## What you are asked to do
Once you reach the line that holds "- The matmuls" in the listing below, output it and every line after it through the line that holds "- Broadcast shapes", word for word.
---
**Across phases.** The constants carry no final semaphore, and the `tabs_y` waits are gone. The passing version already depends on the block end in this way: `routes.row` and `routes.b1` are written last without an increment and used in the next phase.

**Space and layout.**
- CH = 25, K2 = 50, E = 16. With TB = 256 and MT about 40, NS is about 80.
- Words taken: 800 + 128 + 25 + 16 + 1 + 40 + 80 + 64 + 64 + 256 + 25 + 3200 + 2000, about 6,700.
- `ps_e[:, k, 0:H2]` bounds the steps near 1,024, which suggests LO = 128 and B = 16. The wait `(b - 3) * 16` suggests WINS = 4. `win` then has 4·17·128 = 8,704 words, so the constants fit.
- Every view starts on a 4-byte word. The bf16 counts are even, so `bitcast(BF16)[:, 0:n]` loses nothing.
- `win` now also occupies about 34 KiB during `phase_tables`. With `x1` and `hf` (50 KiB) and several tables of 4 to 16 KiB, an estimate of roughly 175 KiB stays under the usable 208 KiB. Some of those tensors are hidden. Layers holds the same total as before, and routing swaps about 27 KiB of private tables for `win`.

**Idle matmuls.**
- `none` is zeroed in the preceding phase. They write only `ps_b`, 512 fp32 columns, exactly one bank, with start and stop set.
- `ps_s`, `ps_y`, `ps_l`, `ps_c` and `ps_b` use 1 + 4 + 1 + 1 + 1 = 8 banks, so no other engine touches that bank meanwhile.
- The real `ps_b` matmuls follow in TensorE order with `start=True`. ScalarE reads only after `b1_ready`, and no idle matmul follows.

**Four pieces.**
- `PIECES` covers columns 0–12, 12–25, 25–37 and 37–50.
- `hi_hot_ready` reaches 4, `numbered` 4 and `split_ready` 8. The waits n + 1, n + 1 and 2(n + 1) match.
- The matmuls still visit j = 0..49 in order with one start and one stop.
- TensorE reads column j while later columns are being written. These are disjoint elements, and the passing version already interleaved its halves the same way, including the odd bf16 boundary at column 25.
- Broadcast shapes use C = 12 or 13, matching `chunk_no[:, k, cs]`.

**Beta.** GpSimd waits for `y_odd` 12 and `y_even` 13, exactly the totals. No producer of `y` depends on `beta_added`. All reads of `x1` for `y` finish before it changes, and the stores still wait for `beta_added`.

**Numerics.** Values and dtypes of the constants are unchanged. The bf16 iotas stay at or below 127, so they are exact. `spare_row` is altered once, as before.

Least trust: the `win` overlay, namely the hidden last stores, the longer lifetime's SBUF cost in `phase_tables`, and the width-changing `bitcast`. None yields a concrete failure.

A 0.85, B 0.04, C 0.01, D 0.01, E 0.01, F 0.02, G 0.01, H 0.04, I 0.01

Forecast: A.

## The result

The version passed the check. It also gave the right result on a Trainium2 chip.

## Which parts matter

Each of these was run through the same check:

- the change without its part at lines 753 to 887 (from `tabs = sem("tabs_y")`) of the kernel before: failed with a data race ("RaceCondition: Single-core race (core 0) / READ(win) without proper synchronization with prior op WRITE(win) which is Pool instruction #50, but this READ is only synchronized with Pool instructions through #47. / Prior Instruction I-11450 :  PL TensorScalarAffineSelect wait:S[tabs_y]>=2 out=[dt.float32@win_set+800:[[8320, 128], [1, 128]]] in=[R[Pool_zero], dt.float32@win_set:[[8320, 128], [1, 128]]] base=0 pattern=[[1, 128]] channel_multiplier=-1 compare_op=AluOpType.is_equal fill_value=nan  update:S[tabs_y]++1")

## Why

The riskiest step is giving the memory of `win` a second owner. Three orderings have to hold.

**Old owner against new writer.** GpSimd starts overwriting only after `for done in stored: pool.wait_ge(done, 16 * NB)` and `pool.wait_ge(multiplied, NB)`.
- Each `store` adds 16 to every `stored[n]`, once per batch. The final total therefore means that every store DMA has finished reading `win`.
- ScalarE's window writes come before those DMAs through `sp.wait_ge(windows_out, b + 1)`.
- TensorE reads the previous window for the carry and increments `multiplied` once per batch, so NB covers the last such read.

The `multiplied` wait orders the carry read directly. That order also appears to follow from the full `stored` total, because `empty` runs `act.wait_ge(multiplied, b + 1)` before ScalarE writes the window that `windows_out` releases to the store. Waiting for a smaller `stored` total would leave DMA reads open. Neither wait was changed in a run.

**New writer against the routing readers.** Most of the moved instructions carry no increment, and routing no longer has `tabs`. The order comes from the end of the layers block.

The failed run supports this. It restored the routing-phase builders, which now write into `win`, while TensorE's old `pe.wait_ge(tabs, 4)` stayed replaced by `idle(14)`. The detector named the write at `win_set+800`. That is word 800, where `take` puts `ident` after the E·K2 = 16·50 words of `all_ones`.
---
## Answer area
- The matmuls still visit j = 0..49 in order with one start and one stop.
- TensorE reads column j while later columns are being written. These are disjoint elements, and the passing version already interleaved its halves the same way, including the odd bf16 boundary at column 25.
- Broadcast shapes use C = 12 or 13, matching `chunk_no[:, k, cs]`.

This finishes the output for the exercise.